DHAサプリメントは効果はないという報告より。

DHAに含まれるオメガ3脂肪酸は心血管系の健康を守ると広く信じられていますが、この考え方はアメリカ国立衛生研究所の研究所の報告によるとこの魚油サプリメントには心臓発作や心筋梗塞などの心血管系のリスクを低くするという考えには何も根拠はないという報告を多数の臨床研究サイドが上げています。

EPADHAが心血管系の疾患に効果的であるという報告の最初は、70年代にオランダの博士がグリーンランドのイヌイットの病歴を調べてみたら心臓血管系の症例が少ないというデータを基にして現地人の食するこの魚油に含まれる成分がその疾患に効果的ではないかと発表したのに端を発しているようです。

まずこの話の中のオランダの博士は医師ではないということから、実際に臨床現場での死因を確認していないようです。彼はイヌイットがいる地域の役所に登記されているデータをもとにその地域の死因情報を得てその結論に至っているようです。

通常死亡診断書は医者の診断込みで役所に届け出るのが通常のやり方ではあるが、グリーンランドのようなイヌイットの生息する地域では医者が少なくて、イヌイットの死因は医師でない人が役所に届け出ることが多いようです。

医師でないと判断がつきにくいのが心血管系の病気であることから、グリーンランドのイヌイットの生息する医師のいない役所に届けられる死亡診断書には心血管系疾患による死因は届けられにくいと考えられ

その結果イヌイットの死因として心血管疾患の病気は少なくなるというデータをもとにしたらどうしても、イヌイットの死因は心血管系疾患が少ない、その少ない死因を持つイヌイットが通常食してる魚の脂(DHAEPA)は心血管障害に効果的であるという論法が出来上がってしまうという話になるようです。

あともう一つ

1990年代にイタリアの研究機関で11グラムの魚油を摂取する患者と、ビタミンEを摂取する患者と比べると死亡率が低くなったという医学論文が発表されたので、これが本当ならすごい発見であるので、ウィスコン大学附属病院で12000人の被験者に対して1日1グラムの魚油を投与した結果、その効果は全くでなかったという結果が出たようです。
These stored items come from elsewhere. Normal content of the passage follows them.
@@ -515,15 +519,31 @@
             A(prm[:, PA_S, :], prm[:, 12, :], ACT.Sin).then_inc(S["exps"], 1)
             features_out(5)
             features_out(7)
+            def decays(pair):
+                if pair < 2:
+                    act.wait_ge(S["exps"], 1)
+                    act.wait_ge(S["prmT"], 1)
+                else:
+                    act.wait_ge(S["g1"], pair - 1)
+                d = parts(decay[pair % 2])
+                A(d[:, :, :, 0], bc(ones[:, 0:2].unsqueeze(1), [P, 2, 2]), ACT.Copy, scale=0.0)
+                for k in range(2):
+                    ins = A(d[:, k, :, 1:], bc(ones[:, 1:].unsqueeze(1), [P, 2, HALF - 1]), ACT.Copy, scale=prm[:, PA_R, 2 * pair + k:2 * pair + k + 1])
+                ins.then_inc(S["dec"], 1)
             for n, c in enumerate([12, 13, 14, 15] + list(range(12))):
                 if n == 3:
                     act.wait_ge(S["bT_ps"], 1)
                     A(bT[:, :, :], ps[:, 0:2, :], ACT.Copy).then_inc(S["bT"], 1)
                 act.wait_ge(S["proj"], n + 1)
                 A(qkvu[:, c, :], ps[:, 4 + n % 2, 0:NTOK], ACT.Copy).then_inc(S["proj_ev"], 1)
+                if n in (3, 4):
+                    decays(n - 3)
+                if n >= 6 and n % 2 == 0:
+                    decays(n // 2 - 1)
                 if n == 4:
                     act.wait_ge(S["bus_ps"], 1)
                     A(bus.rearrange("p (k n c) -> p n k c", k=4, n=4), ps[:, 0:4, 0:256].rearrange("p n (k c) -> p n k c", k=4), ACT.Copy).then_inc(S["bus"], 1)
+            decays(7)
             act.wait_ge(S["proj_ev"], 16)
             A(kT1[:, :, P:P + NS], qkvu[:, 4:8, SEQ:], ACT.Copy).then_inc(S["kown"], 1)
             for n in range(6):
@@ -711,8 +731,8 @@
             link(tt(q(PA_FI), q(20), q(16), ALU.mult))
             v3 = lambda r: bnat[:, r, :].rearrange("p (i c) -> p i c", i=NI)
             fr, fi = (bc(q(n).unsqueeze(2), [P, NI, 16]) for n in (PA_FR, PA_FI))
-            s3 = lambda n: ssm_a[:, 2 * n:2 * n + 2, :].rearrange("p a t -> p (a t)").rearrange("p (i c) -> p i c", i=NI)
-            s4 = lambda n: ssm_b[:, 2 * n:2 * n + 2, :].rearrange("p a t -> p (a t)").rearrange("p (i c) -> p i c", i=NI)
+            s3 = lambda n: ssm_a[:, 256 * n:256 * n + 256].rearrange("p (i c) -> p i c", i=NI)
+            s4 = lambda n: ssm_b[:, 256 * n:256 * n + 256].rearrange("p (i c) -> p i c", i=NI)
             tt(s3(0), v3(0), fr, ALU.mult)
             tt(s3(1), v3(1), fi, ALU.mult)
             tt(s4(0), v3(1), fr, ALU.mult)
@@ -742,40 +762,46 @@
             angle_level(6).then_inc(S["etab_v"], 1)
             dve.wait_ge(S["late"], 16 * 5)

2005年~2012年にかけて24以上の医学研究でオメガ3脂肪酸に対する研究がなされていますが、それに携わる22の医学研究論文ではそのような効果はないとされているようです。

残りの2論文は、プラセボ効果で魚油が心血管系に良い結果が出たのではないかという事を結論付けているようです。
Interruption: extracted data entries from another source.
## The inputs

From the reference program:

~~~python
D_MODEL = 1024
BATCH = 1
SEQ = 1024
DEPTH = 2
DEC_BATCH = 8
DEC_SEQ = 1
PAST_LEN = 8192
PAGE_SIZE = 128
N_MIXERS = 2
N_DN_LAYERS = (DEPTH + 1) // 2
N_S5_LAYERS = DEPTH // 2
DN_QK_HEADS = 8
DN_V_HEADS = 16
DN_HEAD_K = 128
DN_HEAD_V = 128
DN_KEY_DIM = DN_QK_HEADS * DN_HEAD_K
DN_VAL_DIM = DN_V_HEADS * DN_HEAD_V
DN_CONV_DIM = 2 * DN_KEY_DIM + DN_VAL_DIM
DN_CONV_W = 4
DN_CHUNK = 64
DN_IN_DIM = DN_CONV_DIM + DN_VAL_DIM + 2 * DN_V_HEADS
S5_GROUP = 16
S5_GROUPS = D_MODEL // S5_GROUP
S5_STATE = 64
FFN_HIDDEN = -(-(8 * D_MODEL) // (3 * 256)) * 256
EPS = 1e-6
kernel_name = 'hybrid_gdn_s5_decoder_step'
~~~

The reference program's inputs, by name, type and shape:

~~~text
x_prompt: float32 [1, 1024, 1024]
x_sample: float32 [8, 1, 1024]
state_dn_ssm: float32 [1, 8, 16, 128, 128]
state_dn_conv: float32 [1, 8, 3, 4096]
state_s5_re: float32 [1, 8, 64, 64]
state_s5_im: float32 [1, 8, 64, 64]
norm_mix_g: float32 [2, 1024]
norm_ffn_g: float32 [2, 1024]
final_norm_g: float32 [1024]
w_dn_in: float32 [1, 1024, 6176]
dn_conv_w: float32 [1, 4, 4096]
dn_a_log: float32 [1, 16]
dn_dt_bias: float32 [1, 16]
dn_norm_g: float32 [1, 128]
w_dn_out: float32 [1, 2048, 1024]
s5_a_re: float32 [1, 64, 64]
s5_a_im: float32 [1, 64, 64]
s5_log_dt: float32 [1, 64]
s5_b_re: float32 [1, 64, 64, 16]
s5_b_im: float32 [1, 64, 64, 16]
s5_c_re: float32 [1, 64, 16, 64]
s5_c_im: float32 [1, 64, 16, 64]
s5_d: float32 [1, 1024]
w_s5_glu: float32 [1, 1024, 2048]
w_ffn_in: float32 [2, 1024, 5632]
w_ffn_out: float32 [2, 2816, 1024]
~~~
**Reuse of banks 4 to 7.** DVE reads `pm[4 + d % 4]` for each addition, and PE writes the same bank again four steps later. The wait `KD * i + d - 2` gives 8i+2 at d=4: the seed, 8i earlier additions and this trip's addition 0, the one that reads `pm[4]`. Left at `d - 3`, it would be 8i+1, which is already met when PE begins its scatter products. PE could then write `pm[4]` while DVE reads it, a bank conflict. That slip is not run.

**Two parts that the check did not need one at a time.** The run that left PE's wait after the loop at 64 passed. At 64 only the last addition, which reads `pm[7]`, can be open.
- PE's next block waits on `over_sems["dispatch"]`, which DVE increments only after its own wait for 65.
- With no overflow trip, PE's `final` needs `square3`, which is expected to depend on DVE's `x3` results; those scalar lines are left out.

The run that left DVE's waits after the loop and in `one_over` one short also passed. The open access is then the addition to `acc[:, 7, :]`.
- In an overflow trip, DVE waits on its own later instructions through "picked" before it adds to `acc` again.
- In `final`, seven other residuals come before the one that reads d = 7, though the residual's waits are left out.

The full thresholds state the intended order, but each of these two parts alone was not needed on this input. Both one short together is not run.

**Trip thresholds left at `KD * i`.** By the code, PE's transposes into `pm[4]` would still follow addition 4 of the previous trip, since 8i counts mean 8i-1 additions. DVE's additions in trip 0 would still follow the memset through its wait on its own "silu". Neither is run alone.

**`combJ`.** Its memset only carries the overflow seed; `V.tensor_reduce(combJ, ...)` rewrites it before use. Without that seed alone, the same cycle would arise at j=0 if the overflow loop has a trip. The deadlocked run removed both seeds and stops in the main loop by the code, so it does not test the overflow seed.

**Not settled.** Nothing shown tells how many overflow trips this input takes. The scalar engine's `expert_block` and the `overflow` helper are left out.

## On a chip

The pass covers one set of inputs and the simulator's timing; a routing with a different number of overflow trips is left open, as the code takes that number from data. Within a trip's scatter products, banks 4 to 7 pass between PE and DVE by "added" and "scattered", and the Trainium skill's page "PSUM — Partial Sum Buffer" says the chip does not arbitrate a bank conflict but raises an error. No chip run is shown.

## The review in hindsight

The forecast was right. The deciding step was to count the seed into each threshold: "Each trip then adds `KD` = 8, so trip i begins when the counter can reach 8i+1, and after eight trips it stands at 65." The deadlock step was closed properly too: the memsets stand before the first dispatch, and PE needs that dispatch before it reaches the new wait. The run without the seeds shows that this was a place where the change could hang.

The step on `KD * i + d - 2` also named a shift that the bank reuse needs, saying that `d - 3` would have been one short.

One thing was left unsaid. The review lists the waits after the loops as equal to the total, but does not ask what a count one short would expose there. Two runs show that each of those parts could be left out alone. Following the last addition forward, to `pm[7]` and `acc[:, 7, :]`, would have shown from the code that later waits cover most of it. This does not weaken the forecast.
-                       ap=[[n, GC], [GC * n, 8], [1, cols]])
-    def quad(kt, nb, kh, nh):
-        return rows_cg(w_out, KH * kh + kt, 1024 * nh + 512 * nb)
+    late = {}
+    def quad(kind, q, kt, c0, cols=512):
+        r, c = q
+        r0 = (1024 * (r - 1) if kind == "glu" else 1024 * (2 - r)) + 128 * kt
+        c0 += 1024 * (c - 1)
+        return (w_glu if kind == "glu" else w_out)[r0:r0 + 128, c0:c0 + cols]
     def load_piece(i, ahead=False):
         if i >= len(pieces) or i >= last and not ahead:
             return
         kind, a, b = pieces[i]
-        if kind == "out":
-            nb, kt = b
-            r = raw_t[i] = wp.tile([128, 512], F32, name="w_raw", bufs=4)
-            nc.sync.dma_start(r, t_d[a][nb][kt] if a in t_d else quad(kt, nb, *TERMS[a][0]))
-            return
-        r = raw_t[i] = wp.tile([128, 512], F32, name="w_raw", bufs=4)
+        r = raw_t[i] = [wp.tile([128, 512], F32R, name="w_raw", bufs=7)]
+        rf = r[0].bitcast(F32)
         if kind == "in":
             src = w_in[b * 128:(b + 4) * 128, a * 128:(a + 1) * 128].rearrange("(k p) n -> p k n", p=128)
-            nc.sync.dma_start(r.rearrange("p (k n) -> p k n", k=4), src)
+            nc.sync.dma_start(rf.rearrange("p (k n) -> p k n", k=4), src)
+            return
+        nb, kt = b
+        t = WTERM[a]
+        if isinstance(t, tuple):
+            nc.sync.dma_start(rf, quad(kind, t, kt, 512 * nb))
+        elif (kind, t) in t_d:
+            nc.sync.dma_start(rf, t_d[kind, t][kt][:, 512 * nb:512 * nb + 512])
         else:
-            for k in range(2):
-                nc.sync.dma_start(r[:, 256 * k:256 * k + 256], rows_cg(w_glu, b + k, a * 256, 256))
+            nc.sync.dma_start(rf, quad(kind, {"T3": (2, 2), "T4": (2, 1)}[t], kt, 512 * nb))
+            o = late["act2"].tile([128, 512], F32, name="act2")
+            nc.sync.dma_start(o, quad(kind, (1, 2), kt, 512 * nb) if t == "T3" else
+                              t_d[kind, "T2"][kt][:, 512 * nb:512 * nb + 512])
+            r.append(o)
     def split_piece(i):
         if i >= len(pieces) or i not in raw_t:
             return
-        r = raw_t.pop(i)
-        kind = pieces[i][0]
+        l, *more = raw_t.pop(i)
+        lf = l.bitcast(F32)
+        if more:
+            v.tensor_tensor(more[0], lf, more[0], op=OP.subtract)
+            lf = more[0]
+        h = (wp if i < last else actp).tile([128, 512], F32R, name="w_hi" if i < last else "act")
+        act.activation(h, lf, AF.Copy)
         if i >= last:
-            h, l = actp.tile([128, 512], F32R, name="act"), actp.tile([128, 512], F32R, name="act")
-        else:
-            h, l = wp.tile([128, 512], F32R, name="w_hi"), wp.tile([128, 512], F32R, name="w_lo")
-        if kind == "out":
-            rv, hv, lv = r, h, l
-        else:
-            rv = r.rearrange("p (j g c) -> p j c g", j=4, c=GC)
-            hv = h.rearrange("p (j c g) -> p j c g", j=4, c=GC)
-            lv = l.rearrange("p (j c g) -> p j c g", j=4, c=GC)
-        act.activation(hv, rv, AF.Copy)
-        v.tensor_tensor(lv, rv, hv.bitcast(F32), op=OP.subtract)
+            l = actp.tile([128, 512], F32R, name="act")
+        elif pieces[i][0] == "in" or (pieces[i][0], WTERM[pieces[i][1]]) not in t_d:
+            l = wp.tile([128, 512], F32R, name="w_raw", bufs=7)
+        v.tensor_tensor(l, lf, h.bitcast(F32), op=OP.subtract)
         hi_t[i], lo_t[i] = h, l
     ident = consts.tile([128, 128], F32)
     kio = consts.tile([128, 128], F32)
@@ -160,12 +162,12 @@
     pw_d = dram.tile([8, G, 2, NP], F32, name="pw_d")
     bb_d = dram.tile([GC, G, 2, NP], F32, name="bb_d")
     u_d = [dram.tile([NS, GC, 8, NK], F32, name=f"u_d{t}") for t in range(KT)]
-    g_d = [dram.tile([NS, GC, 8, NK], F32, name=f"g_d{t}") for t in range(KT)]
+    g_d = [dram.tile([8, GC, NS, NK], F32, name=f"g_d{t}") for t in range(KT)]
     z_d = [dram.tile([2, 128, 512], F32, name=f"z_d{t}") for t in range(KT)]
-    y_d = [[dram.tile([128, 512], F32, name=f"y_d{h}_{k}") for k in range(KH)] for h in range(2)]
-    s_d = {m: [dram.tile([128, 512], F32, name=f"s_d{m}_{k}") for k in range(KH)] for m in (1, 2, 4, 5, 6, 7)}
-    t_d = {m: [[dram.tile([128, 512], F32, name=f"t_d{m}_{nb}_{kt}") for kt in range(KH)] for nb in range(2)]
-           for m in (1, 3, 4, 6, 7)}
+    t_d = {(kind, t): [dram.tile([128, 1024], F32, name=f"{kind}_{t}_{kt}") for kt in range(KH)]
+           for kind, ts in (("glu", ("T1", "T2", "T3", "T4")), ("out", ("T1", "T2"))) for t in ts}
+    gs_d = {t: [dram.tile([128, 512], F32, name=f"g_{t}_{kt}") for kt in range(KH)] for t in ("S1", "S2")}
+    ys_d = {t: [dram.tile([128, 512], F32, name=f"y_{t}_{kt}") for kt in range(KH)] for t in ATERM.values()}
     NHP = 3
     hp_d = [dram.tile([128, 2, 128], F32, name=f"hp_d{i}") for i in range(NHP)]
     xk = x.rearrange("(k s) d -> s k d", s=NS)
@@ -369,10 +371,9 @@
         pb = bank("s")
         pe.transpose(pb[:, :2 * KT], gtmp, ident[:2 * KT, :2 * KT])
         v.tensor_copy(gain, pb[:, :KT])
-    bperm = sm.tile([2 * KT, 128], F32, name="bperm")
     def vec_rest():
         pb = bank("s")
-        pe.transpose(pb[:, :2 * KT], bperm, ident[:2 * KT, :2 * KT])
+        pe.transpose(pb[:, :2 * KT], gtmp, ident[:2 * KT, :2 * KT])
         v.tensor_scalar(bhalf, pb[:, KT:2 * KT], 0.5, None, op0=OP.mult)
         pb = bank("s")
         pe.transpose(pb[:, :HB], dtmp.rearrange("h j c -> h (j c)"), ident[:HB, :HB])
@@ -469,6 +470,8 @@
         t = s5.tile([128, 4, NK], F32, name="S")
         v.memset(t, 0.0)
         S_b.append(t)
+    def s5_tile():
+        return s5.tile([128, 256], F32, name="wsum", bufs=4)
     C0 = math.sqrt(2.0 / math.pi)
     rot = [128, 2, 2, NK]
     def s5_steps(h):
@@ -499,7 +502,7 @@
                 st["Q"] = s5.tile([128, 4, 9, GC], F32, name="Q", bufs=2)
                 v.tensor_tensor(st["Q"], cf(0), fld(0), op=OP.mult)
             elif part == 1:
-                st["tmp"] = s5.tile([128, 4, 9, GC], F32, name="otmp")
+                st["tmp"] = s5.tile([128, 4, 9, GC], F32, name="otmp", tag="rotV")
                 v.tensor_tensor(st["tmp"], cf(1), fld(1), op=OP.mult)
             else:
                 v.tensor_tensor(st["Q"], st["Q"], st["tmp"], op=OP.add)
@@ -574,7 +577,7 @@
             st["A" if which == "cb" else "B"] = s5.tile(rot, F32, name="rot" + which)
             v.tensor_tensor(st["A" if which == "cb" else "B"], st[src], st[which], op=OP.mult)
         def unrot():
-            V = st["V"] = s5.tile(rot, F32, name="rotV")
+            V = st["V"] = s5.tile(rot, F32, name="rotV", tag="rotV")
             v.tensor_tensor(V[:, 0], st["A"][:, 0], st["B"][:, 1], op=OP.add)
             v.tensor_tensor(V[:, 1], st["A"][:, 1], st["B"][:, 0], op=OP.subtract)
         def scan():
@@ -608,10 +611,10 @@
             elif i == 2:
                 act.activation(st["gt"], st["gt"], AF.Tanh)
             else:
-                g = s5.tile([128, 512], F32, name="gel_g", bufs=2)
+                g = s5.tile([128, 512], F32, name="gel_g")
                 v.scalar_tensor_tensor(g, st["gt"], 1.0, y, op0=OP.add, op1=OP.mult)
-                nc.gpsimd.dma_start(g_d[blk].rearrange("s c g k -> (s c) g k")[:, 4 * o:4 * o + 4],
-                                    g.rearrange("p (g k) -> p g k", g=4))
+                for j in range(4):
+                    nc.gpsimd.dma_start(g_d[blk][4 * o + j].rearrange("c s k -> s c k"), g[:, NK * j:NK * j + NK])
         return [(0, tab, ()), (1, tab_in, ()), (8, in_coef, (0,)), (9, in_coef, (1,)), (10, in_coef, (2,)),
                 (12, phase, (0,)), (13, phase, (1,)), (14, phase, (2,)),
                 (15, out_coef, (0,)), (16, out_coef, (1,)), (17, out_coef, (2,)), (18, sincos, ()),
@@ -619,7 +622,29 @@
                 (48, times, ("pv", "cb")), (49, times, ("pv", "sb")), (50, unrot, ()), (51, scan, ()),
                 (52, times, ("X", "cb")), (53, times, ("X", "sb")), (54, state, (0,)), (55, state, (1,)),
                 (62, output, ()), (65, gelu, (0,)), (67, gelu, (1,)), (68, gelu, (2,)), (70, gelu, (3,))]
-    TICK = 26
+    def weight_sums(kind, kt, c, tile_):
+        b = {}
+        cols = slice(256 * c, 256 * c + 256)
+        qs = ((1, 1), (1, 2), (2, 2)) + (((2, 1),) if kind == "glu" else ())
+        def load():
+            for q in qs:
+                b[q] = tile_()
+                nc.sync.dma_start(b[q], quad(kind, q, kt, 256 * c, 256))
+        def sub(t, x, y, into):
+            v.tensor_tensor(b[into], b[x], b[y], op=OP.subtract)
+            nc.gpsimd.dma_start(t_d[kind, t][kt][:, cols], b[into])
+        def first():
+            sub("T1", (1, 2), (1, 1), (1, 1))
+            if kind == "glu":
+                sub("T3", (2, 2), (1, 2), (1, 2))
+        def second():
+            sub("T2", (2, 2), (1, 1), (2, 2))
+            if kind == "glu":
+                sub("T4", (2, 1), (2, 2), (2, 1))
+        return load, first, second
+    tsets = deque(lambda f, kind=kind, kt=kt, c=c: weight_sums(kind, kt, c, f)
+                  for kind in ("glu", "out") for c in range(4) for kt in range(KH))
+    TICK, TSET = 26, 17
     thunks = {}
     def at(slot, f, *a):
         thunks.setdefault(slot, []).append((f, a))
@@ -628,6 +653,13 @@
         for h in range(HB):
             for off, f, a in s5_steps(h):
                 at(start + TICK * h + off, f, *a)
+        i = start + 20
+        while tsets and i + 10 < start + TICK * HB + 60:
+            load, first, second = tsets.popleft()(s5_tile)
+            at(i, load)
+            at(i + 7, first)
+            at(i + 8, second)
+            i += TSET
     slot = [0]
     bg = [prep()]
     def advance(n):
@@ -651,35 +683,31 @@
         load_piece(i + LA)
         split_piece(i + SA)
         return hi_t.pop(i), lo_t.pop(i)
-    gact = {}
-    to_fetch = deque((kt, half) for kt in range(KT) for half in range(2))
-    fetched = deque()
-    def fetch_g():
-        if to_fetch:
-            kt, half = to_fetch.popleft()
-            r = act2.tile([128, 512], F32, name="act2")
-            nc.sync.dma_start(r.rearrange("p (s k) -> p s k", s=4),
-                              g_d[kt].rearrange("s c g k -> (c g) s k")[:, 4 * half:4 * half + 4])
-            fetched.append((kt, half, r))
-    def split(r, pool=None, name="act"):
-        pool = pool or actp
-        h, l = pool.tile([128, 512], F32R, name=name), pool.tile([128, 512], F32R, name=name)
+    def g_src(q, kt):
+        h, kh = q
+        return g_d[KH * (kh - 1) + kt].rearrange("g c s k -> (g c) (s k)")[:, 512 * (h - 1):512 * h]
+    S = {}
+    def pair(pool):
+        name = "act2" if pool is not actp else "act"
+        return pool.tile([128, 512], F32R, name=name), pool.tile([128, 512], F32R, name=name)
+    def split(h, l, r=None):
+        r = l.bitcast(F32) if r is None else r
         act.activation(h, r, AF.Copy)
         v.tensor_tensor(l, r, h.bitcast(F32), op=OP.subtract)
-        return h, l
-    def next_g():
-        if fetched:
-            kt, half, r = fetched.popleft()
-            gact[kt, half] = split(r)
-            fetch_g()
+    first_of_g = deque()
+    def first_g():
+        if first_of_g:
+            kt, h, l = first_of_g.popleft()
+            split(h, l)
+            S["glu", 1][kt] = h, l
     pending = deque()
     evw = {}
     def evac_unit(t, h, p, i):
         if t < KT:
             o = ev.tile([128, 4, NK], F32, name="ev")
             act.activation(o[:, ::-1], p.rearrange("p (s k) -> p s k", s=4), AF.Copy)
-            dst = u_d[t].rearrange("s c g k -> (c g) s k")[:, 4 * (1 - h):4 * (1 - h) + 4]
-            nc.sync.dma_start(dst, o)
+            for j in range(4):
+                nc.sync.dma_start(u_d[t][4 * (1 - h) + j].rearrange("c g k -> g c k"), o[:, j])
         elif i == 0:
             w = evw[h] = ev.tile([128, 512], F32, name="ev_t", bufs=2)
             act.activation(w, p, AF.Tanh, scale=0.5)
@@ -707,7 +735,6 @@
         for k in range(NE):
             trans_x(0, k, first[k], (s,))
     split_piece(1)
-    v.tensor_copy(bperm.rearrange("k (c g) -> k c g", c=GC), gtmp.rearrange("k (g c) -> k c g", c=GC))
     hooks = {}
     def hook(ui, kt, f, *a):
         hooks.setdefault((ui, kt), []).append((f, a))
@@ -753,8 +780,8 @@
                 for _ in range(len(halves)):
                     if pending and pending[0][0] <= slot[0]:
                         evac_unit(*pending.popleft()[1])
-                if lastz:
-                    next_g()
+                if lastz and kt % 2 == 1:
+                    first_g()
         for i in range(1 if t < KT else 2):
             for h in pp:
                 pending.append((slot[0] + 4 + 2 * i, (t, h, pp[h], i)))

実際イヌイットがいる地域に行ったことのある人の一部の証言では、イヌイットの食事は主にジャコウ牛の生肉とアザラシの生肉であったようです。生肉からは多くのビタミン群が得られるために、魚油の摂取をイヌイットの人々が頻繁に摂取していたかどうかも慎重に考えなくてはいけないと思います。

実際イヌイットの生活する環境は厳しと思われるので、その地方に生息する魚を摂取する機会は多いと考えられ増司、実際に体内の魚油レベルは多少は高いとのデータはありますが、それが心血管系の死因が少ないということに直接結びつくとも考えにくいようです。